When interpreting SNP heritability, it is necessary to recognize that different methods correspond to different statistical targets (estimands), and therefore their estimates are generally not directly comparable. Specifically, GREML-based approaches rely on the genetic covariance structure among individuals as defined by the genetic relationship matrix (GRM), and essentially estimate the proportion of additive genetic variance captured by this matrix. In contrast, LDSC operates within an LD-weighted regression framework, providing an overall, aggregate-level interpretation of GWAS summary statistics. SumHer further incorporates explicit modeling of minor allele frequency (MAF) and LD, making its estimand dependent on the chosen weighting scheme and assumptions about the genetic architecture.

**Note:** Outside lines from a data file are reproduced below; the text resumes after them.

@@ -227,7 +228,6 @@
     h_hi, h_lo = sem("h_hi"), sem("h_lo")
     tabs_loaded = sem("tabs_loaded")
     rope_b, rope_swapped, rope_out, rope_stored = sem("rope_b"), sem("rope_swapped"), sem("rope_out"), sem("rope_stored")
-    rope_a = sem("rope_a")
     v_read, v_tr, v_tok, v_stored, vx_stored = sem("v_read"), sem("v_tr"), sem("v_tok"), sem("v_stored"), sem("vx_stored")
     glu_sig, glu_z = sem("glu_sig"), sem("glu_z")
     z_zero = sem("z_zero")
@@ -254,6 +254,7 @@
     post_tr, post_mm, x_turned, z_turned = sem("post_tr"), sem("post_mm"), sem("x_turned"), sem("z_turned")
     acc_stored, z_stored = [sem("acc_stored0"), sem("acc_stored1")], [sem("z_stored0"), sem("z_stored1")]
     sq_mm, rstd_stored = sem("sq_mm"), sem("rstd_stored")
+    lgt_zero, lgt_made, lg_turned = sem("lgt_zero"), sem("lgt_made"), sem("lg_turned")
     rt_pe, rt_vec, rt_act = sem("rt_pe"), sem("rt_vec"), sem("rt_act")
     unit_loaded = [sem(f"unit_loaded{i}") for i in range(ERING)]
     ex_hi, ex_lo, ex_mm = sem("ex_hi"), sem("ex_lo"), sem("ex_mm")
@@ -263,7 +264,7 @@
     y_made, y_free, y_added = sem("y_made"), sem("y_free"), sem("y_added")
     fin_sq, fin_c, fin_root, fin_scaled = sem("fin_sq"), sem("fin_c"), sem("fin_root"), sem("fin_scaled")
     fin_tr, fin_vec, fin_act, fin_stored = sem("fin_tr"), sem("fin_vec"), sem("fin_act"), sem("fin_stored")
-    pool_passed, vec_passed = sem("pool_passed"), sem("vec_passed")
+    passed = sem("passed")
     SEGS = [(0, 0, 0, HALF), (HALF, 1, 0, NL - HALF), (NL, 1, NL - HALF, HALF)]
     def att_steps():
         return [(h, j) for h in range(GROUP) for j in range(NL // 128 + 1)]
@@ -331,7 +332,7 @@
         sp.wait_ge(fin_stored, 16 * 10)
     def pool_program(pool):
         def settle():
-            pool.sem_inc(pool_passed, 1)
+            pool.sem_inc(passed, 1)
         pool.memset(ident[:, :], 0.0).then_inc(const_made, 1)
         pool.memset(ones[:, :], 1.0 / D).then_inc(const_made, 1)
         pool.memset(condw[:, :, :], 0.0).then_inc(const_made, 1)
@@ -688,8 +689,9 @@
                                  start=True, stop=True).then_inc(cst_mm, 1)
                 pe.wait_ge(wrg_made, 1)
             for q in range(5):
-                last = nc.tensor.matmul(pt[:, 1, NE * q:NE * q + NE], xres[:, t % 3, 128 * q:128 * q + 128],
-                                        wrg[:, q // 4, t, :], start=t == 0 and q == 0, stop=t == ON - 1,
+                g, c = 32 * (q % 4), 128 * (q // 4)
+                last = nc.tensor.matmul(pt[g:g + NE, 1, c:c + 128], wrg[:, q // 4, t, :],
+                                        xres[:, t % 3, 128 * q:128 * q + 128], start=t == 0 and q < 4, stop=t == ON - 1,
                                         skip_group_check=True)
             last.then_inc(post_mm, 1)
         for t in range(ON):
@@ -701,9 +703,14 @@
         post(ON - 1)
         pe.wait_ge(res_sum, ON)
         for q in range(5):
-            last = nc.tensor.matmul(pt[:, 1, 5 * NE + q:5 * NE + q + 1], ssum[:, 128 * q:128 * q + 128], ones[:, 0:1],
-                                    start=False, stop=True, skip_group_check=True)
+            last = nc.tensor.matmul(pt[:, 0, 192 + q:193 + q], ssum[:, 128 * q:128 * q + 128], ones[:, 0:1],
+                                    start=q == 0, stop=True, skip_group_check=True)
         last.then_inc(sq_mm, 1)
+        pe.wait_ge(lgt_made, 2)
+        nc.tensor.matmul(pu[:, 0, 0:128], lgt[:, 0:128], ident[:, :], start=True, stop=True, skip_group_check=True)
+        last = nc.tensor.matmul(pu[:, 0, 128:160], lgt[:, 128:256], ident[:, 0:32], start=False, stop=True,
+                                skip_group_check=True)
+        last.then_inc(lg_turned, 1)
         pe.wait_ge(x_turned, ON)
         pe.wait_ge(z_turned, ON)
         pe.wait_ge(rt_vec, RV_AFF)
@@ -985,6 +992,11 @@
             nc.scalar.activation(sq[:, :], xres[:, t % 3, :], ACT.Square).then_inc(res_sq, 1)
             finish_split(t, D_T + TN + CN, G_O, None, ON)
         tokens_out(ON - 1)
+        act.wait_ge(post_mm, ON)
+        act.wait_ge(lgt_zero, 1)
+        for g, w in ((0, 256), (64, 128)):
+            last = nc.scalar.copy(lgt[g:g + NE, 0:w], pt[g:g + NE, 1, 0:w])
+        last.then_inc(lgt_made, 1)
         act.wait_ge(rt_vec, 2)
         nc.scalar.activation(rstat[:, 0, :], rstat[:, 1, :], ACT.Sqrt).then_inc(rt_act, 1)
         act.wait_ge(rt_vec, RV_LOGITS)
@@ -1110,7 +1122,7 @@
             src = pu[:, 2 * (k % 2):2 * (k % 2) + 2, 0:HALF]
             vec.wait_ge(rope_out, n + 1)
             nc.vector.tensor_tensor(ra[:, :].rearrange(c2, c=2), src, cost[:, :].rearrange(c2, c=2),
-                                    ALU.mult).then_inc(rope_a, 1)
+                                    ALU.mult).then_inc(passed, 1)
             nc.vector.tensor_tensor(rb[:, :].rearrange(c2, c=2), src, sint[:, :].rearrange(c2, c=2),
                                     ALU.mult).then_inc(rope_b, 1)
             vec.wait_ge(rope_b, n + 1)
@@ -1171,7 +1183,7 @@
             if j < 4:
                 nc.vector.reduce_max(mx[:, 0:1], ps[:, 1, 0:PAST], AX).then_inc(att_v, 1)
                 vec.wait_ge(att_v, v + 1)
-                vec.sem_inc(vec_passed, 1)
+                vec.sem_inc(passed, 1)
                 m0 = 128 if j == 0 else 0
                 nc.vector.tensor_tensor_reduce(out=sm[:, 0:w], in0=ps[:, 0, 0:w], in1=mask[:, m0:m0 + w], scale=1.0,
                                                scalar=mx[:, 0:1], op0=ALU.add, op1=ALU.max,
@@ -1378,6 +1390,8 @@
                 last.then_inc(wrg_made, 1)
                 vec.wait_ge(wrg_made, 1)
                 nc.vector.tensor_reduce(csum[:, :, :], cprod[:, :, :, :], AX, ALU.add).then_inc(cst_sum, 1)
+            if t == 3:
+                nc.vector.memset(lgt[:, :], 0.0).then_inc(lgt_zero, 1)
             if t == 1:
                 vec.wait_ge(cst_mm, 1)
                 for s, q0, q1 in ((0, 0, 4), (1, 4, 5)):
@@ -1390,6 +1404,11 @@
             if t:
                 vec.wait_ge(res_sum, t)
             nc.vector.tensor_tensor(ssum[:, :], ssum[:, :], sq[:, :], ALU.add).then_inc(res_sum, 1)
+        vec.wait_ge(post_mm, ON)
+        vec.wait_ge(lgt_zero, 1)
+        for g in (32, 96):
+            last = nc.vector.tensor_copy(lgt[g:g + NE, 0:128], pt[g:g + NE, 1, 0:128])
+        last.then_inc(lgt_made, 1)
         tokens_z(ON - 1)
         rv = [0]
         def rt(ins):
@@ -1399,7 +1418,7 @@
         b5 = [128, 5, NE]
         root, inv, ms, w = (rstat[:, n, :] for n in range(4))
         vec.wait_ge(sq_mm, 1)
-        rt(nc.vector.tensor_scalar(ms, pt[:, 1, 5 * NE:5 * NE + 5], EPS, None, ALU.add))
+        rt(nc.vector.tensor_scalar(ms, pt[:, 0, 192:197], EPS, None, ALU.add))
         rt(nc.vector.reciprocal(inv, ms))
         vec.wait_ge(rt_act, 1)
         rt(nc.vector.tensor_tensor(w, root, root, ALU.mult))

In this sense, the results  obtained from different methods correspond to distinct statistical definitions. Only under ideal conditions-where the SNP set, LD structure, and model assumptions are completely aligned-can these estimates be expected to converge. Otherwise, the observed differences should be understood as reflecting differences in statistical targets, rather than inconsistencies in underlying biological mechanisms.

S1.6 Summary

In summary, this study establishes a systematic technical framework for SNP heritability analysis. Its core lies in providing a robust foundation for subsequent variance decomposition through standardized data preprocessing and GRM construction. At the same time, by integrating individual-level data methods with summary statistics approaches, it enables multi-path estimation and cross-validation. Furthermore, through comprehensive model diagnostics and sensitivity analyses, the framework ensures the reliability of the results and clearly delineates the boundaries of interpretation. This framework is not only applicable to large-scale human genetic datasets such as the UK Biobank, but also demonstrates strong scalability and can be extended to related research areas, including crop genetics and genomic selection.